There are a couple if things you could do:

-Have a lawyer send them a C&D letter through some signed delivery service. They're not binding, but she might not know that and even if she does, it shows you've lawyered up and thus might end up enacting consequences she won't like if she keeps it up (for this reason, it's better to have a lawyer send it than send a DIY version, although that's also a possibility). This is hard evidence you told her contact is unwanted, which may be useful, even necessary, if you seek a RO or sue for harrassment, or have to fend off a lawsuit from her (like a grandparents' rights lawsuit if you have children, now or in the future).
-You could play the long game and deprive her of any response whatsoever. Return to sender may be used by her to play martyr to whoever will listen. So simply do nothing, no reply, no return to sender to any mail, keep her blocked on your phone. I advice against destroying mail unread, as any threatening or abusive messages are evidence against her - but you don't have to read it, it can stay unread somewhere, or you can ask your DH or someone else you trust to read and then decide what to do - my advice is  hoovers and lovebombing get shred, threats and abuse go to an "evidence" folder, as do blatant lies you can disprove (they speak to her character).

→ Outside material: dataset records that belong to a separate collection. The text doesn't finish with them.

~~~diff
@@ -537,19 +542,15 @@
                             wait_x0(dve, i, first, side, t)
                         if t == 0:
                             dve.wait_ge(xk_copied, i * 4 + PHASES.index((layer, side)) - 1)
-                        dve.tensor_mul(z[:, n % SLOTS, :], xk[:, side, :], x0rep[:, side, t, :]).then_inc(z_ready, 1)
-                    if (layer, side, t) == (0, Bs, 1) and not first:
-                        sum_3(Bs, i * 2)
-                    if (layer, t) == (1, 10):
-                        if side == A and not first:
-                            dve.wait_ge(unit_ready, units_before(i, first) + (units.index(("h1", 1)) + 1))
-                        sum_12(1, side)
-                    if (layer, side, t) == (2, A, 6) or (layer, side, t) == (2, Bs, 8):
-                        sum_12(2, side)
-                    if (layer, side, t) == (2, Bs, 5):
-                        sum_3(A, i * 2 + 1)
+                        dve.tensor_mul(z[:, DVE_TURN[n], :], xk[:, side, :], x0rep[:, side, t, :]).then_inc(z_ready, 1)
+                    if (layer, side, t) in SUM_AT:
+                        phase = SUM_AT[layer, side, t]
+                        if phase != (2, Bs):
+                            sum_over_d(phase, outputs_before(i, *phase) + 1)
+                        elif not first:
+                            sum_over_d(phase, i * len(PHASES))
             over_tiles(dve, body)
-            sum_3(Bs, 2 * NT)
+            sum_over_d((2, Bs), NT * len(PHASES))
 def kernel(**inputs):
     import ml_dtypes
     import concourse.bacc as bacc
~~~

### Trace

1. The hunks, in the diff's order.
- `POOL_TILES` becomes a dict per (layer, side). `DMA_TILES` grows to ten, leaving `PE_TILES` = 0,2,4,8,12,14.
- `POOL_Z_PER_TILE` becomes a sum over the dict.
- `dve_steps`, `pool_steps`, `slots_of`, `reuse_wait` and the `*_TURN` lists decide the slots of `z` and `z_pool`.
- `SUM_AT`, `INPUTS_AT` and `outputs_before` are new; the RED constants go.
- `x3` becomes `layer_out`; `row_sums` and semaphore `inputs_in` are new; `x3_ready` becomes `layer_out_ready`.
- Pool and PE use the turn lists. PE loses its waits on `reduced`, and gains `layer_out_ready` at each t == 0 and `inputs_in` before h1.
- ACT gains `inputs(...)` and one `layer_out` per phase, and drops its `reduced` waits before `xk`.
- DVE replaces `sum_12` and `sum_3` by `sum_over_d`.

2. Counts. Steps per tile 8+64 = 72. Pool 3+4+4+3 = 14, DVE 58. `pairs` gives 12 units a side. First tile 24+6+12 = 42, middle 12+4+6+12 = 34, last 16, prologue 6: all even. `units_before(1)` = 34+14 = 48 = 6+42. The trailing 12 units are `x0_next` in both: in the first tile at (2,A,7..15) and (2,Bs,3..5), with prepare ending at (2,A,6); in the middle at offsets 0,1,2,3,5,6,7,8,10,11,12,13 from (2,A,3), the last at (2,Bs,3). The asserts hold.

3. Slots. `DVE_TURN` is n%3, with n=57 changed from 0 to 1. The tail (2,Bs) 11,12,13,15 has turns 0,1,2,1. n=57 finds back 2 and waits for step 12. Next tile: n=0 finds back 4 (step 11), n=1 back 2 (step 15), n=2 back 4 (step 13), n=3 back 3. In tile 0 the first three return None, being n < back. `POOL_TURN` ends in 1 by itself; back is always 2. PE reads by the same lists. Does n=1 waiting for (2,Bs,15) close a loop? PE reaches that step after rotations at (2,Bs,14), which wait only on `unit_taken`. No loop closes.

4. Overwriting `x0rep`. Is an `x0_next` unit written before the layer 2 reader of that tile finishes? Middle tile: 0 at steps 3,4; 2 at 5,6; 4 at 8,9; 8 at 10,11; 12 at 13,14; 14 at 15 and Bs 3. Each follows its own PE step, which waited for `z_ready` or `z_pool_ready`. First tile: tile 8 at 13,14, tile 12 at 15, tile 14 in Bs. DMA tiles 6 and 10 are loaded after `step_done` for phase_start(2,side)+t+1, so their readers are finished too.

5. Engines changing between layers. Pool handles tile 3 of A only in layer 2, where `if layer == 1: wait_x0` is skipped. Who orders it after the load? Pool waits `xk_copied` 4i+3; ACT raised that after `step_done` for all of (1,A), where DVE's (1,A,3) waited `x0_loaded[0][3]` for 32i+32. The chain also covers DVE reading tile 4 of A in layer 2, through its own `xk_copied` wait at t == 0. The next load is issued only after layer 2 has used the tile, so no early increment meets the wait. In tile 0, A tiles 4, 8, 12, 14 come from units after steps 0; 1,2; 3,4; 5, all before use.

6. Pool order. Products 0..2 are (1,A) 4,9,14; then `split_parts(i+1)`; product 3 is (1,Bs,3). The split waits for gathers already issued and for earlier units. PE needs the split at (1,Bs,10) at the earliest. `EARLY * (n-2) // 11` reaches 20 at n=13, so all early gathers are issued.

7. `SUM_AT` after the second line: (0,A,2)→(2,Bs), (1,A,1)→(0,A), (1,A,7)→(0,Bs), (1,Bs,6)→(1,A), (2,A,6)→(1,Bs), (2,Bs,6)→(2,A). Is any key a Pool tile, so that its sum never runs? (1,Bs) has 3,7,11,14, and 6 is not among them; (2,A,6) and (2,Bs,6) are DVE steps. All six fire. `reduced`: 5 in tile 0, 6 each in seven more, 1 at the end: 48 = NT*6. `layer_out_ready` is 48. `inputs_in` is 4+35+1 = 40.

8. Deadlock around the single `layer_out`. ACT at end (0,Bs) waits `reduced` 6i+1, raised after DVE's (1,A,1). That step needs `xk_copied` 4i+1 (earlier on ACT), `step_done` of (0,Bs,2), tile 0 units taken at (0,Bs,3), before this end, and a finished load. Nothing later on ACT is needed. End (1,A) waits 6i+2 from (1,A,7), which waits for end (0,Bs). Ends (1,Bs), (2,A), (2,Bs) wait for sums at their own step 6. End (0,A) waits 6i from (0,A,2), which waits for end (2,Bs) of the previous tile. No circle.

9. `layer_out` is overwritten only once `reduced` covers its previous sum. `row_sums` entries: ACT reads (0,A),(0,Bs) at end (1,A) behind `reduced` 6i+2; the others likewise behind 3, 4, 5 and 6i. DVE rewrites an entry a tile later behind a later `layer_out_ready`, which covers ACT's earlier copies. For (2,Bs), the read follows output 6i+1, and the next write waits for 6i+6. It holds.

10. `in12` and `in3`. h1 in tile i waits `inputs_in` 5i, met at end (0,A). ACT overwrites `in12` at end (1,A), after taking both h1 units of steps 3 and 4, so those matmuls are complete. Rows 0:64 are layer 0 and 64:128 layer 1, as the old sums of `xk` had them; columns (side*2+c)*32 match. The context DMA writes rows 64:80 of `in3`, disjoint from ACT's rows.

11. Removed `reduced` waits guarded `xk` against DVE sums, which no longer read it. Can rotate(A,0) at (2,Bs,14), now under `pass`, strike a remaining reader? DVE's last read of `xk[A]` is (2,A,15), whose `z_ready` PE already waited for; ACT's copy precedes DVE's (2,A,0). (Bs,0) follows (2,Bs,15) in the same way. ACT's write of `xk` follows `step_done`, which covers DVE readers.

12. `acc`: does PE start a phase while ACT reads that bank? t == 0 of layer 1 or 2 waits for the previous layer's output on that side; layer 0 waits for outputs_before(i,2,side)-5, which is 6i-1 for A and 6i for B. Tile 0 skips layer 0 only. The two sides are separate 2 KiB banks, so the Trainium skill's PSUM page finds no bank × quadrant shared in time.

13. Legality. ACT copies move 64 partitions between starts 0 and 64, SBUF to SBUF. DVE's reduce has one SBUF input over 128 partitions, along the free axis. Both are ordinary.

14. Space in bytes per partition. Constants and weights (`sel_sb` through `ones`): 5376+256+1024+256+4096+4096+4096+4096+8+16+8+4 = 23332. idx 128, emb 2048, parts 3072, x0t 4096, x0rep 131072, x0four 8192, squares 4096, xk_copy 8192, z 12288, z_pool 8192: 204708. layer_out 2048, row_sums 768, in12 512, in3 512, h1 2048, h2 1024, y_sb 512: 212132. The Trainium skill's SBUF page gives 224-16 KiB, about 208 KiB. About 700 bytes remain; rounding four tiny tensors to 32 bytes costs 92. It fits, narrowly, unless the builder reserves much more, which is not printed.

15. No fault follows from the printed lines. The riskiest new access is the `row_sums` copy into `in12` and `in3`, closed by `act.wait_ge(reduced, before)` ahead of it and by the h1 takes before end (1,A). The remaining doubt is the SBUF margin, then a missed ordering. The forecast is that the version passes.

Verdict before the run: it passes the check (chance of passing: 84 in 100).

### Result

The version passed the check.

If you get any signed delivery mail, refuse to sign - it will get returned eventually to her, but without her knowing who refused it or why.

WomanInterrupted

Hi Beanerjane - and welcome!  :)

I second Qc - a Cease and Desist, crafted on a lawyer's letterhead, might be just what you need to shut her the hell up. 

A C&D isn't legally binding, but the way it's worded, it doesn't sound like a request!   :evil2:

And it does pave the way if you need to take out an RO.

I'd also suggest *not* writing RTS on the letters - just throw them out and leave her guessing.  If your DH gets one, ask him to not read you the contents, and to just destroy the thing.

It might make you feel better to make a ritual out of destroying her letters - shredding them?  Burning them?  Composting them?  Or just tearing them into a million pieces and chucking them in the recycle bin?  It's up to you, but I'm sure you'll come up with something far more satisfying than RTS, and giving her some kind of a supply.

Or you can save them, as Qc suggests, just in case you need them for further action against her. 

:hug:

BeanerJane

Quote from: SunnyMeadow on November 20, 2019, 03:58:08 PM
I have an elderly, miserable, manipulative uPDmother too. I'm sorry for both of us.

They are crafty, aren't they? My PDmom looks up everyone she knows on the internet. Scary how much she can find on people who want nothing to do with her. I don't know what else you could do to block mail from her. Maybe your husband gets a piece of mail from her and rips it up without reading too far down the letter?

Someone here once posted not to write Return to Sender because the PD person knows you received the letter and made the effort to return it. It gives them some sort of narc supply which is the ultimate goal.  :(

Keep posting BeanerJane!

OMG, yes!  She is the queen of stalking.  Before I went NC with her she found a comment I left on a recipe on the Food Network site and mentioned it to me: "So, BeanerJane did you end up making the <thing on Food Network>?".  She'd been googling my name and absorbing any information she could find.  For my own sanity I've closed down all my social media accounts and removed my name from the internet (there's a service that will do it).  She can google her black heart out now.  There's nothing to find.  Unfortunately she knows my address and keeps tabs on me that way.